When she got to the last one, Wheatley knew it was then or never and quickly entered the room, gently pulling the stem away from her with a hastily summoned claw of his own and went up close to her, whispering, "I do."
She actually jumped at this, her lens retracting into her faceplate, and out of the corner of his view he could see her quickly removing the panel even though it was pretty obvious he knew what she was doing. "What are you talking about," she asked, both of them knowing it wasn't meant to be taken seriously. But she had to save face, and the best way to do that was to try to cover it up.
He really hoped one day she'd know she didn't have to save face around him.
"We've a problem, here," he began, not really having worked out what he wanted to say, "and uh, and it's gone on long enough, I think. We need to um, to work this out because if, if it um, well you're pulling apart flowers and I'm uh, I'm sulking in a corner, well, we're not doing too well, are we."
"Not really," GLaDOS admitted, looking away. "I don't know what you want me to do. I – "
"Stop," Wheatley interrupted, which he did only rarely. "I'm not here to fight with you. I'm here because… well… 'cause I miss you, really. And… and I don't want to. Anymore."
GLaDOS went silent and continued looking in the other direction.
"What happened." Her voice was empty and desolate. "I thought things were going well and then… they weren't."
Wheatley shook his core. "I dunno. Wish I knew. Wish I did. We'd've been over it by now, whatever it is. If we knew."
"You don't know… and I don't know…"
Wheatley perked up a little; it sounded as though she were onto something! "Right!"
"But we should," she continued, lifting her core and narrowing her lens a little. "This is a problem."
"I've missed… I've missed talking to you," Wheatley said shyly, swinging back and forth a bit. "That's why I uh… why I decided to um, to give this ol' reconciliation thing a go. Even though I didn't – "
"Wait."
"Hm?" He tilted himself. By the sudden minor flare of her optic, she'd just gotten an idea.
"That's it, isn't it," she said, sounding as though her idea was a good one indeed. "We stopped talking."

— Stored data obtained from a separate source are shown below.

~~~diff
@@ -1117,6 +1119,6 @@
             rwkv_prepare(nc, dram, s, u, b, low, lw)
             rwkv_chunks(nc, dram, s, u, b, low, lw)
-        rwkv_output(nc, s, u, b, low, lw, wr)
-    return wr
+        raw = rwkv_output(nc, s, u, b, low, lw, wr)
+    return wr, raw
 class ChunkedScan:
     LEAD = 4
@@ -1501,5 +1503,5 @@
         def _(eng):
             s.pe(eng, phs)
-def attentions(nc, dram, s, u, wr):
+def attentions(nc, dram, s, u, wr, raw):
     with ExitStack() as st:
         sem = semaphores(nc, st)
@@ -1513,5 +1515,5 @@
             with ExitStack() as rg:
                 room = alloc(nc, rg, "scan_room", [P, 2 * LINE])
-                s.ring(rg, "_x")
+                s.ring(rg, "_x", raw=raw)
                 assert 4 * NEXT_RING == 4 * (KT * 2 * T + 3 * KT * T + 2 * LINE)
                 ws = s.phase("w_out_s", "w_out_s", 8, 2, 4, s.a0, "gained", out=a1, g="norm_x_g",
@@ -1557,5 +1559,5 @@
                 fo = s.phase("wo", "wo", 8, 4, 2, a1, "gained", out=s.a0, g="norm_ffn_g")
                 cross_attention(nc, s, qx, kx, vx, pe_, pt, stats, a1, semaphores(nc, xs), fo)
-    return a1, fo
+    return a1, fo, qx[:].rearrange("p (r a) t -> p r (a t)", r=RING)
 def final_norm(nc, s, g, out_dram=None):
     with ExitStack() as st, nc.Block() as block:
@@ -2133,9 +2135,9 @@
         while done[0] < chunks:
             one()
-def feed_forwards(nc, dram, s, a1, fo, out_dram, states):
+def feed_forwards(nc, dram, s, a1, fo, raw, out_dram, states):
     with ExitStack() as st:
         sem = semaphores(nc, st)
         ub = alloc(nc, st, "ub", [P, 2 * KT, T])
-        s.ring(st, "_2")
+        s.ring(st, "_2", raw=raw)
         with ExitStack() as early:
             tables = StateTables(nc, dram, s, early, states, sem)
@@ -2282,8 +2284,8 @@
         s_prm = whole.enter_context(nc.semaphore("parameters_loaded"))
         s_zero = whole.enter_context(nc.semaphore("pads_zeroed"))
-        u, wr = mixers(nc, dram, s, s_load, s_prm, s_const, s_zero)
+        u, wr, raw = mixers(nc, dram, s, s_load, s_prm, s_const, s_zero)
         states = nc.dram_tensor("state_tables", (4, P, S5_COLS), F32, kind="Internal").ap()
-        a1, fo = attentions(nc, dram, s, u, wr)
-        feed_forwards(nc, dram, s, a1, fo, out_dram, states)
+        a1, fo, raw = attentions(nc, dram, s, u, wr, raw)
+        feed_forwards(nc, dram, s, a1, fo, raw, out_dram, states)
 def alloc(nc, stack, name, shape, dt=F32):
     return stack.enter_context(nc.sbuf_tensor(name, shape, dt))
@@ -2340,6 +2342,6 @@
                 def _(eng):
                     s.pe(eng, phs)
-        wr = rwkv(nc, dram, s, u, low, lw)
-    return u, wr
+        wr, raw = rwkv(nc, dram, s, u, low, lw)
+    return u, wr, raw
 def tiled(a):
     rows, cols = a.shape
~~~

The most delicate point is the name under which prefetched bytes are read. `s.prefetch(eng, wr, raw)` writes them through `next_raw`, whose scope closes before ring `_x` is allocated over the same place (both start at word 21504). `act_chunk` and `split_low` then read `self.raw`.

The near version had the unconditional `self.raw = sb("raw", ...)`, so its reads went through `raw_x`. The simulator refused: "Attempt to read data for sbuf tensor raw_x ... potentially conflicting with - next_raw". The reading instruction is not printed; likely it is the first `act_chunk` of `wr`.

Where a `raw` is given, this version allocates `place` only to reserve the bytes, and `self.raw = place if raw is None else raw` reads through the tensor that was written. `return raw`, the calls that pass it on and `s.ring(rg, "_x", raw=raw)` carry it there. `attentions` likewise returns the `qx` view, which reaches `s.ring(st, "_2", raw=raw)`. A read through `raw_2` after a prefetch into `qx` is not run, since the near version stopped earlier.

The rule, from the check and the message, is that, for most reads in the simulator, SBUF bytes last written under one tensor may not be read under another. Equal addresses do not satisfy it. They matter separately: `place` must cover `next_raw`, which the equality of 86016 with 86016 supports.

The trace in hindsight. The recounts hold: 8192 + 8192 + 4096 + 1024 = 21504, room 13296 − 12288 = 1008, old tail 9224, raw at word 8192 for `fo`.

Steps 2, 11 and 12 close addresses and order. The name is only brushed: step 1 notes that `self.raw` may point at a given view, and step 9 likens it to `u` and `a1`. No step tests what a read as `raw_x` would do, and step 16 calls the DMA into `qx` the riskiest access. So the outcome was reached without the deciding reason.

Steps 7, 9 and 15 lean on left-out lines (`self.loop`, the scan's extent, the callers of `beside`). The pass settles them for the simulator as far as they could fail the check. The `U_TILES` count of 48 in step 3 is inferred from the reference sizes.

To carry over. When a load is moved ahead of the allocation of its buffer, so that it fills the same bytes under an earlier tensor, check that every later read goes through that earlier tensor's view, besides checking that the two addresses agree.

"Uh," said Wheatley uncertainly, because he certainly remembered talking to her that morning. It hadn't been the best conversation, but –
"There's a difference between talking and what we've been doing," GLaDOS explained, lowering her core to look at him seriously. "There's been too much talking at and not enough talking to. We stopped listening. Well – okay. I'll – you started this conversation, so I – "

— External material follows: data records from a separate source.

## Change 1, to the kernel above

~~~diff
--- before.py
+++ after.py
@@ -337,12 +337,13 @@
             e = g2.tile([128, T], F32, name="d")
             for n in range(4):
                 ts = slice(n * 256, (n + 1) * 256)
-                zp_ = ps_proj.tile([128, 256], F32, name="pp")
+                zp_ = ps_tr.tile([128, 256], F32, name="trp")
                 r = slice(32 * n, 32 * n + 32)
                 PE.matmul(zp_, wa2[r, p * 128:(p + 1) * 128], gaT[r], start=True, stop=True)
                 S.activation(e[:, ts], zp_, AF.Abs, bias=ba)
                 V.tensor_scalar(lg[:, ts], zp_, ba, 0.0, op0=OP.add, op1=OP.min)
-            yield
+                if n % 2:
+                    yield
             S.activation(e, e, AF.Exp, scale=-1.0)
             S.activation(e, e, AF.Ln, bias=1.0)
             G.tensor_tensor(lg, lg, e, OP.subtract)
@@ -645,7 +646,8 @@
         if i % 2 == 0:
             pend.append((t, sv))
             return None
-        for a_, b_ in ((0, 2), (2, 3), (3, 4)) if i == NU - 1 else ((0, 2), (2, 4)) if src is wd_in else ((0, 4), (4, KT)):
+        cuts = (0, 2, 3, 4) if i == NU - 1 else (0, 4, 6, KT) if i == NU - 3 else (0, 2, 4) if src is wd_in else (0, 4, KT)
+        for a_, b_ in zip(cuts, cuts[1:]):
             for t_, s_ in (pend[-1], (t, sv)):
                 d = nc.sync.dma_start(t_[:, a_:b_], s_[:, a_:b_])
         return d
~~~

"GLaDOS?" Wheatley thought he'd been following along pretty well until she'd stopped completing her sentences.
"I stopped listening," she said softly, and Wheatley realised what she'd been trying to say was that she was taking responsibility, just as he had by coming in there in the first place. He grinned and jumped on her, nuzzling her hard because he'd not done it in many, many days, and she laughed and nudged him back. When he'd calmed down she continued, "This has been happening because we got caught up in who was winning the argument, but in doing that we failed to realise that we'd both already lost."
Wheatley had gotten a bit distracted from being so close to the welcoming curve of her chassis that he had to shake himself back into attention. "This uh, the last little while wasn't too fun, no."
"Let's not do it again," GLaDOS murmured, and Wheatley nodded vigorously.
"I'll make sure to uh, make sure I'm listening, from now on, alright? But um… if you uh, if you feel I'm not, y'know, contributing to the whole listening bit, feel free to prod me in the proper direction, eh? Don't just um, just keep going on like ev'rything's fine."
"Does that really sound like something I would do?" She was only teasing, a fact which was further proven when she gave him a rough shove, and before Wheatley went to sleep alongside her for the first time in too long he privately vowed to himself that he'd never, ever let it get that far again. No matter what.